I think this is interesting:
"One of the things that really got to me was when we were unloading a plane at Tel Aviv," said Marian, who assisted Israeli nurses on a number of flights. "A little old lady came up to me and took the hem of my jacket and kissed it. She was giving me a blessing for getting them home. We were the wings of eagles."
Yemeni refugees arriving in IsraelFor both Marian and Warren, the assignment came on the heels of flying the airline’s other great adventure of the late 1940s: the Berlin Airlift.
"I had no idea what I was getting into, absolutely none," remembered Warren, who retired in 1979 as Alaska’s chief pilot and vice president of flight operations. "It was pretty much seat-of-the-pants flying in those days. Navigation was by dead reckoning and eyesight. Planes were getting shot at. The airport in Tel Aviv was getting bombed all the time. We had to put extra fuel tanks in the planes so we had the range to avoid landing in Arab territory." [One would assume that countries as worried about the destiny of refugees and so completely not anti-Semitic as the Arab countries would be very hospitable. Weird.]
British officials advised them that Arabs, angry over the establishment of the Jewish state, would certainly kill all the passengers and likely the whole crew if they were forced to land on Arab soil. Many planes were shot at. [Which is weird if you think about it, considering that the Arabs only wanted peace and merely defended themselves against Zionist aggression; this time Zionist aggression in the form of old ladies flying in a pessenger aircraft.]

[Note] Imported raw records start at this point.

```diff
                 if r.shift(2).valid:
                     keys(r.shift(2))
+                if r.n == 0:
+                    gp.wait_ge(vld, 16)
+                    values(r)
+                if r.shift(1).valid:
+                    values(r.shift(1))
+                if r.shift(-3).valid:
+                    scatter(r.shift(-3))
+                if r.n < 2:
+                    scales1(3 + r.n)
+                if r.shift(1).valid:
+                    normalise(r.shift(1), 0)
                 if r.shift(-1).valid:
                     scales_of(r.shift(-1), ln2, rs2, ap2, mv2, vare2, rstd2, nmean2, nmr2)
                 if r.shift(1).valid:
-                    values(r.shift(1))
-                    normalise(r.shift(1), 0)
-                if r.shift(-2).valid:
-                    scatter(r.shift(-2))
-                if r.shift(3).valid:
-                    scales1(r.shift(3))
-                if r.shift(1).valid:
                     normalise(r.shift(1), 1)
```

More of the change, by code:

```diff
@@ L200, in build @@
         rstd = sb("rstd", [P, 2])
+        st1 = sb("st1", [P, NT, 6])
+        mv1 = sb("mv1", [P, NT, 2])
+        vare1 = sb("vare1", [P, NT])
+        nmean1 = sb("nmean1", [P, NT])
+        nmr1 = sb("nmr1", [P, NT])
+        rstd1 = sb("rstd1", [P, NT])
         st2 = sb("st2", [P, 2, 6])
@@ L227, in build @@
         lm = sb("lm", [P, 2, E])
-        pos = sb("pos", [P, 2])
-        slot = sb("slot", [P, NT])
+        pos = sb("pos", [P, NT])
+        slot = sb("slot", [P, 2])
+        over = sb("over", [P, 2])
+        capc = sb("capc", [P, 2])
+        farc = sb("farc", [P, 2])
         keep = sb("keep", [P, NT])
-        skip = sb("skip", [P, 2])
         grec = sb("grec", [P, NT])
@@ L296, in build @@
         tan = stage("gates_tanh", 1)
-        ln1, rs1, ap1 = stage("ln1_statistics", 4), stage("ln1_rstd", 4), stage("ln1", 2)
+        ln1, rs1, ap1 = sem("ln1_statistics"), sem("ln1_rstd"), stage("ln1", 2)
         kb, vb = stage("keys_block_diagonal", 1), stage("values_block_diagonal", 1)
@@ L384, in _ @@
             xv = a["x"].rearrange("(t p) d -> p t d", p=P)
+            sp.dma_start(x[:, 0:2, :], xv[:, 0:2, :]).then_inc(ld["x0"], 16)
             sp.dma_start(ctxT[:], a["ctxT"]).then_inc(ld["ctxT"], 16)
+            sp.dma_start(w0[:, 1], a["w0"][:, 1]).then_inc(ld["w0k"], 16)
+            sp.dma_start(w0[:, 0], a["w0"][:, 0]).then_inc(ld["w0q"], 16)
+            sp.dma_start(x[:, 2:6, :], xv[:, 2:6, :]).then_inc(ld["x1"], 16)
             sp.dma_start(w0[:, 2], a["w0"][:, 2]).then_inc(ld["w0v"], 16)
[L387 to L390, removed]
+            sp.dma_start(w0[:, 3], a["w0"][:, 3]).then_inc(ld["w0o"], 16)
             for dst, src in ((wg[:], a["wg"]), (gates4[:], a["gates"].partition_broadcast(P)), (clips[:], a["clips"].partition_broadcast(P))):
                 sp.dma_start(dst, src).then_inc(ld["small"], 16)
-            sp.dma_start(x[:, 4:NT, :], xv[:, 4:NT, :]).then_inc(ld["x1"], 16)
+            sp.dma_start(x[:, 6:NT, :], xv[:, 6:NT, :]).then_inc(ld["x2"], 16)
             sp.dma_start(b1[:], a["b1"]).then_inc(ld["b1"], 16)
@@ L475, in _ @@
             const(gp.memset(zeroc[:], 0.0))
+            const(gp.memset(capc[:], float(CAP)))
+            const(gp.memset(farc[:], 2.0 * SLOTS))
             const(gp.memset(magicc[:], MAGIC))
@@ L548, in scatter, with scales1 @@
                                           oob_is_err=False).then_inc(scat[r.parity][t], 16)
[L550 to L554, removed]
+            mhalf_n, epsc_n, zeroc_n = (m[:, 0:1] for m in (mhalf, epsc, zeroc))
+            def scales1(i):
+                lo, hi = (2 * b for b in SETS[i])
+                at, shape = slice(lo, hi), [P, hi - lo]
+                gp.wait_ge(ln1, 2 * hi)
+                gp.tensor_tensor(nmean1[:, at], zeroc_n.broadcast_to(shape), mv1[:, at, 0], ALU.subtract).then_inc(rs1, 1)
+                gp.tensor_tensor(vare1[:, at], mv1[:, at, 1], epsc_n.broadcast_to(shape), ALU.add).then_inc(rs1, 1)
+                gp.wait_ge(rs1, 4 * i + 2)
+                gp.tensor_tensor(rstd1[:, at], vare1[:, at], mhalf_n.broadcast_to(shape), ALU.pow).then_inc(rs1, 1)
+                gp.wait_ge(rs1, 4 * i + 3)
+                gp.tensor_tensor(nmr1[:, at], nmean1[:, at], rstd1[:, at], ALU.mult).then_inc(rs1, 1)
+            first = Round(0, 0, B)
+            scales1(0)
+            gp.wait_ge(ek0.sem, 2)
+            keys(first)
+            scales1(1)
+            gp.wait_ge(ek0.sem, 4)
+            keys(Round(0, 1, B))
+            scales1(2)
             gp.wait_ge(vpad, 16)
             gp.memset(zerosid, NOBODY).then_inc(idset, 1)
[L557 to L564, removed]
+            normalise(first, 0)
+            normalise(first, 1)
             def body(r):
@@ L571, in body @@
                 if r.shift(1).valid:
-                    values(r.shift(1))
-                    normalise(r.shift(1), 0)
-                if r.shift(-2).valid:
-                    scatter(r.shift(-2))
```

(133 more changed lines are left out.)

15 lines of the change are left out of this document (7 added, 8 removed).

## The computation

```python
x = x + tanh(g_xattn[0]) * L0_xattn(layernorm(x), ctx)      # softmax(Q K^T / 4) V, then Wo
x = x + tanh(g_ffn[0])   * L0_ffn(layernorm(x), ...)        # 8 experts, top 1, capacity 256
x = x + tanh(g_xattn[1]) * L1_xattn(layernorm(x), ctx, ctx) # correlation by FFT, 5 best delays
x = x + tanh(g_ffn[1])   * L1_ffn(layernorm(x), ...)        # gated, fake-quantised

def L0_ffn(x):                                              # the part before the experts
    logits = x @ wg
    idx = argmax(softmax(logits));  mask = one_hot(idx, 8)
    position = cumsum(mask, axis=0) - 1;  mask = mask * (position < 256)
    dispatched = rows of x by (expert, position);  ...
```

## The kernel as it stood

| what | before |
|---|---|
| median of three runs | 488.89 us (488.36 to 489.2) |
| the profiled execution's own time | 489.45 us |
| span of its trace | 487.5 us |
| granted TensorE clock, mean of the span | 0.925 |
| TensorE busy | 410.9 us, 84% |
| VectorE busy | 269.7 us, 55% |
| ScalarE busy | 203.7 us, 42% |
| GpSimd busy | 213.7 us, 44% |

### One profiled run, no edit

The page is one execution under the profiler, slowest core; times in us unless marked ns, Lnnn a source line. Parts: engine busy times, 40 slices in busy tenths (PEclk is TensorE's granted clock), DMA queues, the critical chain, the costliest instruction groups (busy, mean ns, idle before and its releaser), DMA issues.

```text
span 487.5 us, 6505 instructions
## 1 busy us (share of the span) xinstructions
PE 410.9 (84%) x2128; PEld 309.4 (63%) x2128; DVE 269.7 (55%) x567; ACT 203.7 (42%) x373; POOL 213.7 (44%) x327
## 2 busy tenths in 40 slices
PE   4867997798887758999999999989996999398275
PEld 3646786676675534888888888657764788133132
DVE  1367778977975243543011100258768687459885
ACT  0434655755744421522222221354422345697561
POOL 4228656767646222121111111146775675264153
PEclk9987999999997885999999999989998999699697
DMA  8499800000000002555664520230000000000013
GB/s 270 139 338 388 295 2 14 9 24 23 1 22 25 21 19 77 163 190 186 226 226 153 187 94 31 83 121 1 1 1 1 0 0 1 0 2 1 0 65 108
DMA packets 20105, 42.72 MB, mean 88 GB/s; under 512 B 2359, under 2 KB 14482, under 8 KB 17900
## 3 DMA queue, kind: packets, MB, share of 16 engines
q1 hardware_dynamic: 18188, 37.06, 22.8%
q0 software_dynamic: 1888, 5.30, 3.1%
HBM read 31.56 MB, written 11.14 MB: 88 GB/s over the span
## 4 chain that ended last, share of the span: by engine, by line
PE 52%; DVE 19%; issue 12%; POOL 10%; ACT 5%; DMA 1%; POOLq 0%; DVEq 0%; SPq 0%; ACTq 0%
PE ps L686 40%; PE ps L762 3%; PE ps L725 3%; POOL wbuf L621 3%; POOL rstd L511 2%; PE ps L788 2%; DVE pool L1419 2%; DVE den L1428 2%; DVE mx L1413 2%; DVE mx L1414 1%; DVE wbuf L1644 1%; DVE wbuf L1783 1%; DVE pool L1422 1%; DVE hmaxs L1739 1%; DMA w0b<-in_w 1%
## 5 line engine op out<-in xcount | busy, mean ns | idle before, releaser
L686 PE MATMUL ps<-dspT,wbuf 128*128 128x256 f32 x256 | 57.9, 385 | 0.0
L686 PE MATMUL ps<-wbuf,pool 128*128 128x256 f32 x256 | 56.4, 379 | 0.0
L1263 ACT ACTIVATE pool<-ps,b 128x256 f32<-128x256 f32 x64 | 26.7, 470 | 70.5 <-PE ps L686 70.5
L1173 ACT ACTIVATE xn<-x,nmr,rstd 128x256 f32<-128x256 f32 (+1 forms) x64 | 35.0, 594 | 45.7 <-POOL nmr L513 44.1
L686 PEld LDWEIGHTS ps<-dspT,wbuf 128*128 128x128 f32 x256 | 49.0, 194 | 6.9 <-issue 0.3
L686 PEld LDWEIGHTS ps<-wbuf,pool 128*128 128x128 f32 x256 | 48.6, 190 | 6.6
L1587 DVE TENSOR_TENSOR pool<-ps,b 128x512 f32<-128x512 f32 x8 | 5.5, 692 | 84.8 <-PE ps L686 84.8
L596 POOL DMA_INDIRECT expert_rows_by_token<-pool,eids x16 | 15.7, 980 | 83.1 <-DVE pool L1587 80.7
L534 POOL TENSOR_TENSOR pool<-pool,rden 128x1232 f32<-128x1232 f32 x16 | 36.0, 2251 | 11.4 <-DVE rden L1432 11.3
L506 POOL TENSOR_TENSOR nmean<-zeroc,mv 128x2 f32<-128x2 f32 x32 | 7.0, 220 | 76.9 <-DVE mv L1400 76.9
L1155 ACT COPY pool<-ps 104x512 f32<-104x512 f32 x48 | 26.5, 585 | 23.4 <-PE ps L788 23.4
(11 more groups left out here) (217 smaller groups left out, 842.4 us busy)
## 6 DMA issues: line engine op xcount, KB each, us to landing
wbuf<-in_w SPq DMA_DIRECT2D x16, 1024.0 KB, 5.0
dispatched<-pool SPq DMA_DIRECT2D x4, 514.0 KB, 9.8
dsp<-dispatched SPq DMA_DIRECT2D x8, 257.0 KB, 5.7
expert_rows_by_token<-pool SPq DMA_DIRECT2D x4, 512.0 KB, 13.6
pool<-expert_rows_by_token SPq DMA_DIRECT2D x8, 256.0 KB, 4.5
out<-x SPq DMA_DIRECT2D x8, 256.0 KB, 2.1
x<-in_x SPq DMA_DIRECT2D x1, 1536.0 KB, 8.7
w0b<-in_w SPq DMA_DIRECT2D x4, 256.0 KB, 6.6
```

Days often lasted between 16 and 20 hours and the one-way flights, in twin-engine C-46 or DC-4 aircraft, covered nearly 3,000 miles.
"We’d take off from our base in Asmara (in Eritrea) in the morning and fly to Aden (in Yemen) to pick up our passengers and refuel," Warren said. "Then we’d fly up the Red Sea and the Gulf of Aqaba to the airport at Tel Aviv to unload. Then we’d fly to Cyprus for the night. We couldn’t keep the planes on the ground in Israel because of the bombings." [Unfortunately the Zionist entity is now "oppressing Palestinians" and hence Israel is no longer too dangerous to keep aircraft over night.]
"One of our pilots got a little bit too close to Arab territory when flying into Israel from the Gulf of Aqaba and tracers started arching up toward the plane," Warren said. "Another one of our planes got a tire blown out during a bombing raid in Tel Aviv. One of our crews practically lived on their plane from the end of April through June."
Bob Maguire, another Alaska pilot, once had to drop down to several hundred feet above the ground, squirming through hills and passes, to evade Arab gunfire. [Typical Zionist expansionism.]
http://www.alaskaair.com/as/www2/company/History/MagicCarpet.asp
Note that these planes the Arabs were firing on were passenger aircraft. Of course shooting at pessenger aircraft (loaded with refugees, no less) is a war crime, but the "Palestinian Cause" excuses EVERYTHING.
(Also note that the last 200 Jews of Yemen were flown to America two months ago. For some reason they couldn't stand being firebombed every day any more, despite the fact that the firebombs were not thrown by anti-Semites and were only meant to alleviate Palestinian suffering, as any knowledgeable left-wing nut can tell you.)
You won't find details like that on non-anti-Semitic Web sites calling for the destruction of Israel, of course.
Incidentally, in the last 60 years more Jews have been killed in the name of valid criticism of Israeli policies than by anti-Semitism.
And if we count the Nazis as supporters of the "Palestinian Cause" (which they were), anti-Semitism (unless we include the "Palestinian Cause" as such) is really not a big problem; not since the middle ages anyway.
I for one feel safer knowing that if I ever visit an Arab country and somebody kills me it won't be because of anti-Semitism but solely, how did a left-winger explain this to me, "to bring food and water to the Palestinians".
I did in fact visit an "Arab" country. Luckily many in the middle-east are less anti-Sem... I mean critical of Israeli policies than the average European left-winger and I was thus a lot safer than I would be in some European cities.
Turns out many people in the middle-east know that they are being fed bull shit by the media and those that don't usually have no agenda against Israel and Jews and only remain, eh, "critical of Israeli policies" until they meet a Jew.